Time-killer WebGL
Time-killer WebGL
There are a lot of shader-playgrounds for WebGL scattered around the net. A few of the better known ones are…
Some let you mess around with the fragment-shaders only, while others expose vertex- and fragment-shaders. The great advantage you get with these WebGL-environments is the fact, that they eliminate the need for setting up your OpenGL-context using the native toolkit of your OS, though this is only mildly painful these days thanks to SDL, Qt and gtk. Thus you can concentrate on the graphical effect idea right from the start.
Although WebGL does not expose all the latest features of desktop OpenGL 4.x, WebGL 2.0 is equal to OpenGL|ES 3.0. With that you have a very rich toolset already. One of the major features still missing, is support for geometry-shaders. These are the ones that get executed before the vertex-shader and can inject geometry-data into your draw-calls.

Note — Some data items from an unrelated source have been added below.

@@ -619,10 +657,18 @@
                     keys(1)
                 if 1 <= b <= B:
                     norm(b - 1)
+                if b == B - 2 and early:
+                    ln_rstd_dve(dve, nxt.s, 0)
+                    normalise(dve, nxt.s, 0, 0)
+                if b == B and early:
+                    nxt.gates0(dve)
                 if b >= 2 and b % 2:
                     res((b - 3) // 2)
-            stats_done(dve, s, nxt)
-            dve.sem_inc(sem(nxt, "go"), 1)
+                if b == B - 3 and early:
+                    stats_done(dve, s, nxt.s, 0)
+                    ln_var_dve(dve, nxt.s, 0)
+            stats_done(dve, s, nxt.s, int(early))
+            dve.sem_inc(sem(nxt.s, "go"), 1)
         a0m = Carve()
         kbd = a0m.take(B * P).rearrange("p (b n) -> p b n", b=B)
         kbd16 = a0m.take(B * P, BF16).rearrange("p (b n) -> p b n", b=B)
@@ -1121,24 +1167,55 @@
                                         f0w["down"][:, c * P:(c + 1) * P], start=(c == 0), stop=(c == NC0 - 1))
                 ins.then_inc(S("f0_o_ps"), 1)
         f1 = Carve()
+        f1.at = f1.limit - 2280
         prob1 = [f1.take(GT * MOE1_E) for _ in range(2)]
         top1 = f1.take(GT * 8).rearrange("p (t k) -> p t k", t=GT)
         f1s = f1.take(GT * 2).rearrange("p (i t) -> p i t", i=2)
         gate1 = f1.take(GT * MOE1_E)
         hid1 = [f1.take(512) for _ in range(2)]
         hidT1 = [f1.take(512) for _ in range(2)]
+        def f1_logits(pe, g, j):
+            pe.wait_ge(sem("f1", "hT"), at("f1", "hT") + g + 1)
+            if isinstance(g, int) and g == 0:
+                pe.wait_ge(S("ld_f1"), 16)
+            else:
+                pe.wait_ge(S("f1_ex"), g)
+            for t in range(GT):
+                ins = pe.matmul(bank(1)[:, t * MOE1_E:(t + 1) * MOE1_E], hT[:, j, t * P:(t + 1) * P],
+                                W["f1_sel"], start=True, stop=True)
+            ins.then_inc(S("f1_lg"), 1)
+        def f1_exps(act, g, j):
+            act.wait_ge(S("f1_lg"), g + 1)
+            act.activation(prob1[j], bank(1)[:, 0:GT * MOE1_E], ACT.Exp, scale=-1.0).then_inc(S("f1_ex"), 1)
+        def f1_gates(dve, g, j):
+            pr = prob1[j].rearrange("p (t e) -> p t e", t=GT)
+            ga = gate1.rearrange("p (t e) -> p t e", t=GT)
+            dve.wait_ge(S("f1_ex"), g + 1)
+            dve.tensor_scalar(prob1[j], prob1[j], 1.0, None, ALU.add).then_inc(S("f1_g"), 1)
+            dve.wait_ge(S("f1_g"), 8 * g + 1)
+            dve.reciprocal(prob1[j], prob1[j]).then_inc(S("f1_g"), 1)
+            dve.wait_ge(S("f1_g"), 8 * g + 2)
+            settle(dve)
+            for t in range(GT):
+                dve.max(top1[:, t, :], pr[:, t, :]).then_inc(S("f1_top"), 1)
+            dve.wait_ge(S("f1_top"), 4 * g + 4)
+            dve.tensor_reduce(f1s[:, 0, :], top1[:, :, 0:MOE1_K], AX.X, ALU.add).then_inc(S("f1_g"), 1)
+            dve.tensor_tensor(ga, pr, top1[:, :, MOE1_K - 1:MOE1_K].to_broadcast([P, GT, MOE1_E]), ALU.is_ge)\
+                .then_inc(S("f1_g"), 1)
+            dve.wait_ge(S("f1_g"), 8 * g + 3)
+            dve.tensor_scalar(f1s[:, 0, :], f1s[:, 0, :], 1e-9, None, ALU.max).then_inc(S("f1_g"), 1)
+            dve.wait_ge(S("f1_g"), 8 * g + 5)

At the above mentioned sites, there are some very impressive examples of what kind of crazy effects you can do. I just wanted to try out some simple drawing-primitives in a fragment-shader only approach and spent the whole evening toying around with this…
This looks like 3D, but isn’t really 🙂 There is no usual 3D-vertex-data ever pushed to the GPU to draw the box. Everything is happening in one single fragment-shader… yes really, I’m not kidding! Since there’s no typical rasterization-breakdown of a geometric object, the lines are drawn in a analytic fashion without the help of Bresenham’s algorithm. Head over and take a look!
Raymarching!
I love iq’s demos on shadertoy, some of them look amazing! Really want to get into this myself.
Yeah, the examples Iñigo Quilez (aka iq) has up on ShaderToy are truly amazing! iq’s stuff and the brigade realtime path-tracer were part of the sparks that ignited my own raytracer-effort. But it’ll still be some time before I can show off some the results.